Get Better Sleep
There is general science-based consensus that an optimal amount of sleep for most adults is between 7 and 9 hours per night. Contrary to the opinion of many teens and young adults, sleep is not a waste of time. During sleep, our minds organize and integrate information from the daytime. Cells throughout our bodies are repairing and regenerating while we sleep, while our liver works on detoxification. Our bodies require sleep as much as they require food, water, and oxygen.
Much in our modern lives interferes with this basic need. Many adults suffer from different forms of sleep deprivation or insomnia. Here are some ideas for better sleep.
Aim for an approximately regular bedtime and waking time on 5-7 days per week. Children benefit from this and so do adults.
Avoid eating a big meal within 2 hours of your bedtime. The energy required to digest the food can interfere with your ability to sleep.
Be aware of your caffeine and alcohol intake.
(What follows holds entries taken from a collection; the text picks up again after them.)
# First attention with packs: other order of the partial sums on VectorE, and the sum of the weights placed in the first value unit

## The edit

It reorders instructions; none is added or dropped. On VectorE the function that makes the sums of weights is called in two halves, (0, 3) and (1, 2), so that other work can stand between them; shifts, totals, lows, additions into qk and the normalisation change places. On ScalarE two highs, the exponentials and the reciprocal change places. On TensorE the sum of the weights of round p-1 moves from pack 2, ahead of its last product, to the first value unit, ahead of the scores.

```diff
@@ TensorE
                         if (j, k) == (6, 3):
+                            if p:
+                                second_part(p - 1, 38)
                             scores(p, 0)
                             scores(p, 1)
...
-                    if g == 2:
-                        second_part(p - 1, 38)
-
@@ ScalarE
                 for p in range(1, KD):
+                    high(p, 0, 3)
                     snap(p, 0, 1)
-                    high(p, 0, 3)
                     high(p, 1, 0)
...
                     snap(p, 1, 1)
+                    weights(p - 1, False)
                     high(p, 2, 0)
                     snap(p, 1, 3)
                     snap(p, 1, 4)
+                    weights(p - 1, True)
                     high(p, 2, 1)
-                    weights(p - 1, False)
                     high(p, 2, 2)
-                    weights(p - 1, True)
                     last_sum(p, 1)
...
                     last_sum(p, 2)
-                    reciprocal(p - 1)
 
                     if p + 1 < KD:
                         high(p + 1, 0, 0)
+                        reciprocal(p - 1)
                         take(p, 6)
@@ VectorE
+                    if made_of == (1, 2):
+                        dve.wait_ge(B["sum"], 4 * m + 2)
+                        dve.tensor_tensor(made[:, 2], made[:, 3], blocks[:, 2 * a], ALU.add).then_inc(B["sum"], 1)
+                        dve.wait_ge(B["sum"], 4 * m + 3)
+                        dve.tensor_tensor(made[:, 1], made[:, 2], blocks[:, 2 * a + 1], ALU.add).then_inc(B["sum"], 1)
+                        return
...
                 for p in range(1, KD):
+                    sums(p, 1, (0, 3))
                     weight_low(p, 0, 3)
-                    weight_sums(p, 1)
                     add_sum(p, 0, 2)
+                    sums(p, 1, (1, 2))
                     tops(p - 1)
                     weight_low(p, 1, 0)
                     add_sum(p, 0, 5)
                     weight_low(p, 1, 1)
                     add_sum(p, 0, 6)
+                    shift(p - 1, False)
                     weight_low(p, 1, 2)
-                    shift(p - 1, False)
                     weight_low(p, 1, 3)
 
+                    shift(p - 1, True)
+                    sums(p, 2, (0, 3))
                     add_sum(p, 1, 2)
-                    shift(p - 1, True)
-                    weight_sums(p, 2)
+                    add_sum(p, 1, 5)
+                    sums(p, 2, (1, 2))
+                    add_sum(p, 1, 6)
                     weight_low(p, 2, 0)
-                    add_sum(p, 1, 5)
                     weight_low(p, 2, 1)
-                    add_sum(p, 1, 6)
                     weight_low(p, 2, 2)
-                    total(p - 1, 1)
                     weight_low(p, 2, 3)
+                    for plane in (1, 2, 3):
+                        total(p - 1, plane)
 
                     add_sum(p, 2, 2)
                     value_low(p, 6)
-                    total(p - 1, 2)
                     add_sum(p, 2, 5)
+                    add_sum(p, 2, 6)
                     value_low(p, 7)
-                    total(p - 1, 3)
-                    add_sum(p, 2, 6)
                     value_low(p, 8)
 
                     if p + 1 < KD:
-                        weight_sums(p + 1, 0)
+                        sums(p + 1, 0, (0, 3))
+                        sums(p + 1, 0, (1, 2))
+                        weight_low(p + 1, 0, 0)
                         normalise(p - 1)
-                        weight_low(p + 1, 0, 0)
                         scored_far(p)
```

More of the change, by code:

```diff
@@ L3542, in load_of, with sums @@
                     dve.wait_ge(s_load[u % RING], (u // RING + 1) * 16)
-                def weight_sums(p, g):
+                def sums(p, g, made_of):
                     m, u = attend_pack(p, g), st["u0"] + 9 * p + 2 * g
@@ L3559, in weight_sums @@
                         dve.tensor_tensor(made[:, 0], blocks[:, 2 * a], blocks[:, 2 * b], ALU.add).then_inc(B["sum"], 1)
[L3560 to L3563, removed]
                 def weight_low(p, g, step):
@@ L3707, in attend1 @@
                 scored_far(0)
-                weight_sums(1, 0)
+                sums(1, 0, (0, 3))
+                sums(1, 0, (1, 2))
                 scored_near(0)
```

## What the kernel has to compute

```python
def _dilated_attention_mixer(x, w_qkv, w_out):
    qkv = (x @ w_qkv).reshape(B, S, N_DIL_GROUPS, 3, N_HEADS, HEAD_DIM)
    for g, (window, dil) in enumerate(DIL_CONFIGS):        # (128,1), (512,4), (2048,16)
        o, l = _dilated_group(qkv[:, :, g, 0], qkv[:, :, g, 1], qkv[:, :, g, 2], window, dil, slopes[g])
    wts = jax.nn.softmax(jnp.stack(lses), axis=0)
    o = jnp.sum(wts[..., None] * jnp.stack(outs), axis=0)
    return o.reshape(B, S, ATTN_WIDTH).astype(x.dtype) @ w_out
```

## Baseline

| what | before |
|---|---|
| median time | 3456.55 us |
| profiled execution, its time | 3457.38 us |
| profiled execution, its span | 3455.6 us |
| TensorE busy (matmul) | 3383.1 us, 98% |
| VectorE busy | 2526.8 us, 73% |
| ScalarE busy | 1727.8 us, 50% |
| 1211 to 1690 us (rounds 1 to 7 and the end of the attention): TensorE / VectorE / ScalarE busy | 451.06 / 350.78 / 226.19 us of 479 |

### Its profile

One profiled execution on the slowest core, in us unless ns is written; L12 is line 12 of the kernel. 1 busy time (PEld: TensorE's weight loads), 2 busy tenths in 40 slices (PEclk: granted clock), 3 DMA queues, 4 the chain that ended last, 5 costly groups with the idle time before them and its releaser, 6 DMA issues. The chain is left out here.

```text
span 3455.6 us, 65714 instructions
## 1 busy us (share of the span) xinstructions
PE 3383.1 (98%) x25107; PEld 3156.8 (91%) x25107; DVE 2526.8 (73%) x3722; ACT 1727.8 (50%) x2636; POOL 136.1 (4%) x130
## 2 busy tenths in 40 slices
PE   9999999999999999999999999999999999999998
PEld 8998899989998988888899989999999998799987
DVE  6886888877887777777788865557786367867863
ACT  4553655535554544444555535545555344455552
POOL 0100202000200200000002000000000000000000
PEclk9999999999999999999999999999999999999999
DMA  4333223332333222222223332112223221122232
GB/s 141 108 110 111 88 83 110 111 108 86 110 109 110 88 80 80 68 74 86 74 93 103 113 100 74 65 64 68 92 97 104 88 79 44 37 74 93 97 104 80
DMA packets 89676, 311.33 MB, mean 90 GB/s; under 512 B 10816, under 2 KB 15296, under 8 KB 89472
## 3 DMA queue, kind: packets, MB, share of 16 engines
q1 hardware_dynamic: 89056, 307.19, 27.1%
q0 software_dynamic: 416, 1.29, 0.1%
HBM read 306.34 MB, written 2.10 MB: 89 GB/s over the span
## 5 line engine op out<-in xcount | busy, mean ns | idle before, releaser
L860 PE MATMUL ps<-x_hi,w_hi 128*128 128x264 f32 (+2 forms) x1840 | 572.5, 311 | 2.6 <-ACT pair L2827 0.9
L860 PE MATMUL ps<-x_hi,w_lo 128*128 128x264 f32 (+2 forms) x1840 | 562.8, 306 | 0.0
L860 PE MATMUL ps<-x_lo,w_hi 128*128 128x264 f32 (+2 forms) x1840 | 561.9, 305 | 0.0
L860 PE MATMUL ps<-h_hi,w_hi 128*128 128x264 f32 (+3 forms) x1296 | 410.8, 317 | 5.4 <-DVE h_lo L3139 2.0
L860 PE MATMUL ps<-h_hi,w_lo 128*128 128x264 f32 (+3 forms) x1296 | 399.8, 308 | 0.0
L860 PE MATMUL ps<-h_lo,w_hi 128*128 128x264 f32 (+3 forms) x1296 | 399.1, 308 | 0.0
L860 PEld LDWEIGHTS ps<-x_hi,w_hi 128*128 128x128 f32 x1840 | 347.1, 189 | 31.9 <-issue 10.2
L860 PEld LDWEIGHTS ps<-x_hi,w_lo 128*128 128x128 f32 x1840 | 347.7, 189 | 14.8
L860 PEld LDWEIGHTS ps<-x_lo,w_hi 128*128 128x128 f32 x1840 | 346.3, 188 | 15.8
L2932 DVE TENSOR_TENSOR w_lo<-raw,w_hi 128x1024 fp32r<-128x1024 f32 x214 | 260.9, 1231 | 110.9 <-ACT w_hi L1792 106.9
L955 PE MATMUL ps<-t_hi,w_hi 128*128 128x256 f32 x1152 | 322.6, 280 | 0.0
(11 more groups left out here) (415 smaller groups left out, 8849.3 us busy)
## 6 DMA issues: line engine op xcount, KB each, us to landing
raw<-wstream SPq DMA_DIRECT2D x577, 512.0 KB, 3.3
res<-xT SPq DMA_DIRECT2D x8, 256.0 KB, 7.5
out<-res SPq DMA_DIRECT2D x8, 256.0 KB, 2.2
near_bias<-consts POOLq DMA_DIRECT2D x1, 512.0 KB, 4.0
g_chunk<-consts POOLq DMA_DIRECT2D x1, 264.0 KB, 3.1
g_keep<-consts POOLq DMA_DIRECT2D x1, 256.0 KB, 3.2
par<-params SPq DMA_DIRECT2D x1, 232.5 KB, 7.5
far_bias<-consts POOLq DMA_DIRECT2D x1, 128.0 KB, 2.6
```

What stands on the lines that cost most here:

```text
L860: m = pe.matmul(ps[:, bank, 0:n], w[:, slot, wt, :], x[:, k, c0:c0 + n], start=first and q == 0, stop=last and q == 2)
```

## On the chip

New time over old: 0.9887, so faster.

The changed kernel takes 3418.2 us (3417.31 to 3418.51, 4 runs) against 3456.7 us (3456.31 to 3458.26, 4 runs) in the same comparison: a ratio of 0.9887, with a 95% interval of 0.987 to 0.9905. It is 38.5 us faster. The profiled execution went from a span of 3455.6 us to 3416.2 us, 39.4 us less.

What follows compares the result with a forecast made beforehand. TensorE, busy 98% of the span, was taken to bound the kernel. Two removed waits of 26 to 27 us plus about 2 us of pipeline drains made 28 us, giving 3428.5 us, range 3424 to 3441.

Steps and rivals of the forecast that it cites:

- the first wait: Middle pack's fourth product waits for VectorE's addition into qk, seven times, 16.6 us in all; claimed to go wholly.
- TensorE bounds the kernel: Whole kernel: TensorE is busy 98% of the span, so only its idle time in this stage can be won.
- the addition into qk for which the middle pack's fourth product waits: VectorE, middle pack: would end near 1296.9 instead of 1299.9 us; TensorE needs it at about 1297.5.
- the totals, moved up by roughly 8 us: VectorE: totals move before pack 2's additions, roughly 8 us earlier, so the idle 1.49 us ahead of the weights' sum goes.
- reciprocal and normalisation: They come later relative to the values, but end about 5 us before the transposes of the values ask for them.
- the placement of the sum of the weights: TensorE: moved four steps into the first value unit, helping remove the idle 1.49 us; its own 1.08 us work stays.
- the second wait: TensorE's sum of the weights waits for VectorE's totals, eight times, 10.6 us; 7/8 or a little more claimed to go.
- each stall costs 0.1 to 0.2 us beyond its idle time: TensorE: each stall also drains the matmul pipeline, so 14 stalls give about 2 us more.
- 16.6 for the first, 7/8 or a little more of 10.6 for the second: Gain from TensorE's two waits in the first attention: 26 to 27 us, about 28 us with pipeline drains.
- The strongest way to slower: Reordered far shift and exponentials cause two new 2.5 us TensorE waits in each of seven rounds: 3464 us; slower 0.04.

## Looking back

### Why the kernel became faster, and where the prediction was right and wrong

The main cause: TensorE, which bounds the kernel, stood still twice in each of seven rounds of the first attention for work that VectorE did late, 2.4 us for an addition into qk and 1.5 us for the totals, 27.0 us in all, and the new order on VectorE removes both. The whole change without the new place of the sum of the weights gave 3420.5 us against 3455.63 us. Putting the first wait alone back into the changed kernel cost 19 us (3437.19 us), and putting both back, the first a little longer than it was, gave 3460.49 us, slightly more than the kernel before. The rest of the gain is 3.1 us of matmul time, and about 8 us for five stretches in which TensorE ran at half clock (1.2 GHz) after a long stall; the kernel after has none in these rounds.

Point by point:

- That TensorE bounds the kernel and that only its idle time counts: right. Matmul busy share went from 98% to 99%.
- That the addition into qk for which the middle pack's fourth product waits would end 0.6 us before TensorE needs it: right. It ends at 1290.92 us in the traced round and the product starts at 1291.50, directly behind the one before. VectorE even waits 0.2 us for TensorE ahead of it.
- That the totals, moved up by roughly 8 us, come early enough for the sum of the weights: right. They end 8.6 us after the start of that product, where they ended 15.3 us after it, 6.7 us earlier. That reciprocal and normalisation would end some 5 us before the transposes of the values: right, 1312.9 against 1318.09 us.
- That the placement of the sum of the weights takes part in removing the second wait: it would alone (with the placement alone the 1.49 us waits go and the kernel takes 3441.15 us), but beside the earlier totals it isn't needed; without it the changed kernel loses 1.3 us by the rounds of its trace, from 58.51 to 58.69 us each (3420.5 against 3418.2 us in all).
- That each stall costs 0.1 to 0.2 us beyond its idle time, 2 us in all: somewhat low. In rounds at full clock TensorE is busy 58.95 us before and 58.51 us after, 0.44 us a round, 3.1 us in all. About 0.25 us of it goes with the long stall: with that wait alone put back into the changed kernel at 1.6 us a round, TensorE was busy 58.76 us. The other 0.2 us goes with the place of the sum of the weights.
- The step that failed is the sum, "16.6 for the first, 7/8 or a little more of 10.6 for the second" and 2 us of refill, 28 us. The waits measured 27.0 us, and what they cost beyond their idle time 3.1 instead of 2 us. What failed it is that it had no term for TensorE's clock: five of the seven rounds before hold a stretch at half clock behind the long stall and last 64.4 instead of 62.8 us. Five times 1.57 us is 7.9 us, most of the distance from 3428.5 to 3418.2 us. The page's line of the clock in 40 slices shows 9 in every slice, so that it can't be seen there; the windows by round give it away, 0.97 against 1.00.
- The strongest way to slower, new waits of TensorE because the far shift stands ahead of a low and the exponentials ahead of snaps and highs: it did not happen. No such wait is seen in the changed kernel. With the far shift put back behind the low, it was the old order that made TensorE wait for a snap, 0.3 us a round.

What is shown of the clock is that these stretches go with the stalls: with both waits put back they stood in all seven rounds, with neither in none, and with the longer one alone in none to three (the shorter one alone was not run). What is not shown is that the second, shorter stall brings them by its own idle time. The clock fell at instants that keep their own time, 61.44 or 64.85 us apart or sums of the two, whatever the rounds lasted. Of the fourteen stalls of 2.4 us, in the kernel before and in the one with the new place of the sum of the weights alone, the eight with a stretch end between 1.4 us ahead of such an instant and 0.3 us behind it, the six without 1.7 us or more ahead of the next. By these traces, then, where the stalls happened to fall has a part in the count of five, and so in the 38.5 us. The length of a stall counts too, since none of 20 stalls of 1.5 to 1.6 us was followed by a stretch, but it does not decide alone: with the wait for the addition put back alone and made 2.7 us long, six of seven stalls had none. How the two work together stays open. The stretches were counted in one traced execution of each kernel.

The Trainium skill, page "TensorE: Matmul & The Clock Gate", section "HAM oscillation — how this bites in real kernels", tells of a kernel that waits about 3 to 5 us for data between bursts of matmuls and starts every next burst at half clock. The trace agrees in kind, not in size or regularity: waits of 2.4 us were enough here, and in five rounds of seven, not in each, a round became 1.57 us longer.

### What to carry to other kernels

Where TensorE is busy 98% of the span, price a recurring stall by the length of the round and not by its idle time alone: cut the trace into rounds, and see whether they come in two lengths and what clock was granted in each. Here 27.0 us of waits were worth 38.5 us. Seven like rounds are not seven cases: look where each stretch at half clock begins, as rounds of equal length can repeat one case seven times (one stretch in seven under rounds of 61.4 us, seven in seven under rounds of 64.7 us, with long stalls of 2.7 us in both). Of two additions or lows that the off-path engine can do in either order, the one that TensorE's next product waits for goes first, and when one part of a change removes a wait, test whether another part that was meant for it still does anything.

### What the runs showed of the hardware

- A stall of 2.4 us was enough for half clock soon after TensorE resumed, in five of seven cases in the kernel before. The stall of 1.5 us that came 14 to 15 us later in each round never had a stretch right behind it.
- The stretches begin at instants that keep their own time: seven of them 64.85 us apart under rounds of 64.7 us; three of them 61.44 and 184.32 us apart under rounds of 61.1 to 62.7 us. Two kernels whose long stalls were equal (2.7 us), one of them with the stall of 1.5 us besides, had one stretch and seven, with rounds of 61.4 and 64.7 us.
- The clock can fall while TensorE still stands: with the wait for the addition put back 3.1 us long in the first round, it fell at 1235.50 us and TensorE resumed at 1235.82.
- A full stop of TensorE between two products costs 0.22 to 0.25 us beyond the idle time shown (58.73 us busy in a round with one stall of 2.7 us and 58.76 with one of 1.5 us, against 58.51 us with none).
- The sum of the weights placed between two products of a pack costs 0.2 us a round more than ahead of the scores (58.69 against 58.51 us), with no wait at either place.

Ability to metabolize caffeine or alcohol varies by individual and by age. Experiment with drinking caffeinated beverages only in the morning or in late afternoon between 3-5 pm.
Screen time, whether on smart phones, laptops, tablets, Kindles, or related devices within about 2 hours of bedtime can interfere with sleep. If you must use these devices in the late evening, install a free app to filter out activating blue light between designated hours, e.g., 9 pm to 7 am.
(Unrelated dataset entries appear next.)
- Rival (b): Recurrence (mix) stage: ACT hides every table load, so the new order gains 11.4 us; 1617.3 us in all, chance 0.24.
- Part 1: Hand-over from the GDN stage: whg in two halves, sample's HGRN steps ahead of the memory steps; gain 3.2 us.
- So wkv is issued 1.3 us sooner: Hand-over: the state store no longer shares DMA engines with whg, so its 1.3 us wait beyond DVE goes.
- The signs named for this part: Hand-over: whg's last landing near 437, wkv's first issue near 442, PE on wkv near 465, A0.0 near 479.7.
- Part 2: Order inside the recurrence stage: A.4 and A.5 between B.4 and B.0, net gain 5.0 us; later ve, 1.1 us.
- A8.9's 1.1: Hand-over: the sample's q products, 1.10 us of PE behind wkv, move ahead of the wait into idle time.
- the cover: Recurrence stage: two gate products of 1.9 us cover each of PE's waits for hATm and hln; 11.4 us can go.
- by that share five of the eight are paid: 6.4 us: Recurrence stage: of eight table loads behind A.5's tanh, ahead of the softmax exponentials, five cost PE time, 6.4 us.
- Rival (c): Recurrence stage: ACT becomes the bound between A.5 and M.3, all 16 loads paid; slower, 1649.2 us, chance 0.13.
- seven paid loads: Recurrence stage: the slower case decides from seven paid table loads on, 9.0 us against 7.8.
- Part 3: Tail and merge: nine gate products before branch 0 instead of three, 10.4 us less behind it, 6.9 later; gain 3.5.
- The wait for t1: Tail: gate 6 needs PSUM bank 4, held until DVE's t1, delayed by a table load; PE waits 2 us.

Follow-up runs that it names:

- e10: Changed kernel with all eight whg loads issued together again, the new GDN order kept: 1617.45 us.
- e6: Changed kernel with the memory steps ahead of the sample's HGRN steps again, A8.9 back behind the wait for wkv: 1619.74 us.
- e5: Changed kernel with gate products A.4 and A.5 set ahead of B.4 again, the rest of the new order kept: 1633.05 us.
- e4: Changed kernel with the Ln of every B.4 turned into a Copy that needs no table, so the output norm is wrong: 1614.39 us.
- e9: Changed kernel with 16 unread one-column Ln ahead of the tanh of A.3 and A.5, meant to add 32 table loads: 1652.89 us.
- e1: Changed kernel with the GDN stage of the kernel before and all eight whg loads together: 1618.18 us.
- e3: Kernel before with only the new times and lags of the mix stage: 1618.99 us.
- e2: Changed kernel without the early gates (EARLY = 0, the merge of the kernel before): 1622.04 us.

Stop any screen binge watching at least a few hours before midnight. Avoid watching highly suspenseful or frightening shows in the evening. This may include television news programs.
Create a regular bedtime routine that tells your mind and body sleep time is approaching. This might include a relaxing cup of herbal tea, some leg and calf stretches, a short meditation, and easy reading (paper print only) in bed before turning out the light.
During day hours and before the evening begins, do some form of movement such as biking or walking outside or an inside workout at a gym or at home. Aiming for at least 20-30 minutes three to five times per week will help exercise and relax your muscles and nerves. An evening walk is fine, but avoid vigorous workouts after 7 pm.
After a stressful day, take some time before bed for deep breathing. Inhale through your nose to a count of four and exhale through your mouth to a count of six. On exhale, visualize releasing stress and negative thoughts. Repeat 4-6 times or more.
Keep the bedroom temperature between 60 and 67 degrees and have a mattress, pillows, and covers that feel comfortable to you. Minimize any electronics near your bed and keep your cell phone (with ringtones and notifications on silent or low volume) and clock across the room, so you will need to get out of bed to turn an alarm off. Keep the room as dark as possible for sleeping.
Light sleepers may benefit from using a weighted blanket, earplugs, eye mask, or a machine or fan for white noise.
Unless you work evening or night shifts, limit any daytime naps to 10-30 minutes to minimize their interfering with night sleep. These short power naps can be very refreshing.
Taking magnesium glycinate in the evening helps relax muscles and nerves. Lavender oil on the edge of the pillowcase and applied to the temples and soles of your feet is relaxing. If you have trouble calming a busy mind at bedtime, try the homeopathic remedy Kali-Phos 6C (take one dose every 15 minutes up to 4 times). If using blue tube Boiron brand remedies, 2 pellets are always plenty per dose. Or take Similisan Sleep & Dream or Hyland’s Calms Forte, which are each a combination of relaxing homeopathic remedies. Experiment with a reputable Hemp CBD oil. Minimize use of the hormone melatonin, as using it in doses over 1 mg and over extended periods of time can result in your body not producing sufficient melatonin on its own. Drink a cup of an herbal tea designed to aid sleep, such as Celestial Seasonings Sleepytime or Traditional Medicinals Nighty Night. Each comes without or with the herb Valerian. Keep Rescue Remedy Sleep spray (a combination of peaceful flower essences) near your bed and use it in the night if needed.
When Nothing Works
When all else fails and you are lying in bed unable to sleep, get up after about 20 minutes and leave the bedroom. Wear warm pajamas or a robe with socks and slippers in cold weather. In a separate room and using minimal light, prepare a cup of calming herbal tea (see above). Then sit in a comfortable chair with a lamp on nearby, and read from a nonwork-related book or magazine. When your teacup is empty and regardless of whether you feel sleepy or not, turn off the reading lamp and let your eyes adjust to the general darkness in the room. Get up, turn off any other low light, and go back to your bed. Avoid looking at the time. Tuck yourself in, and sleep will usually follow.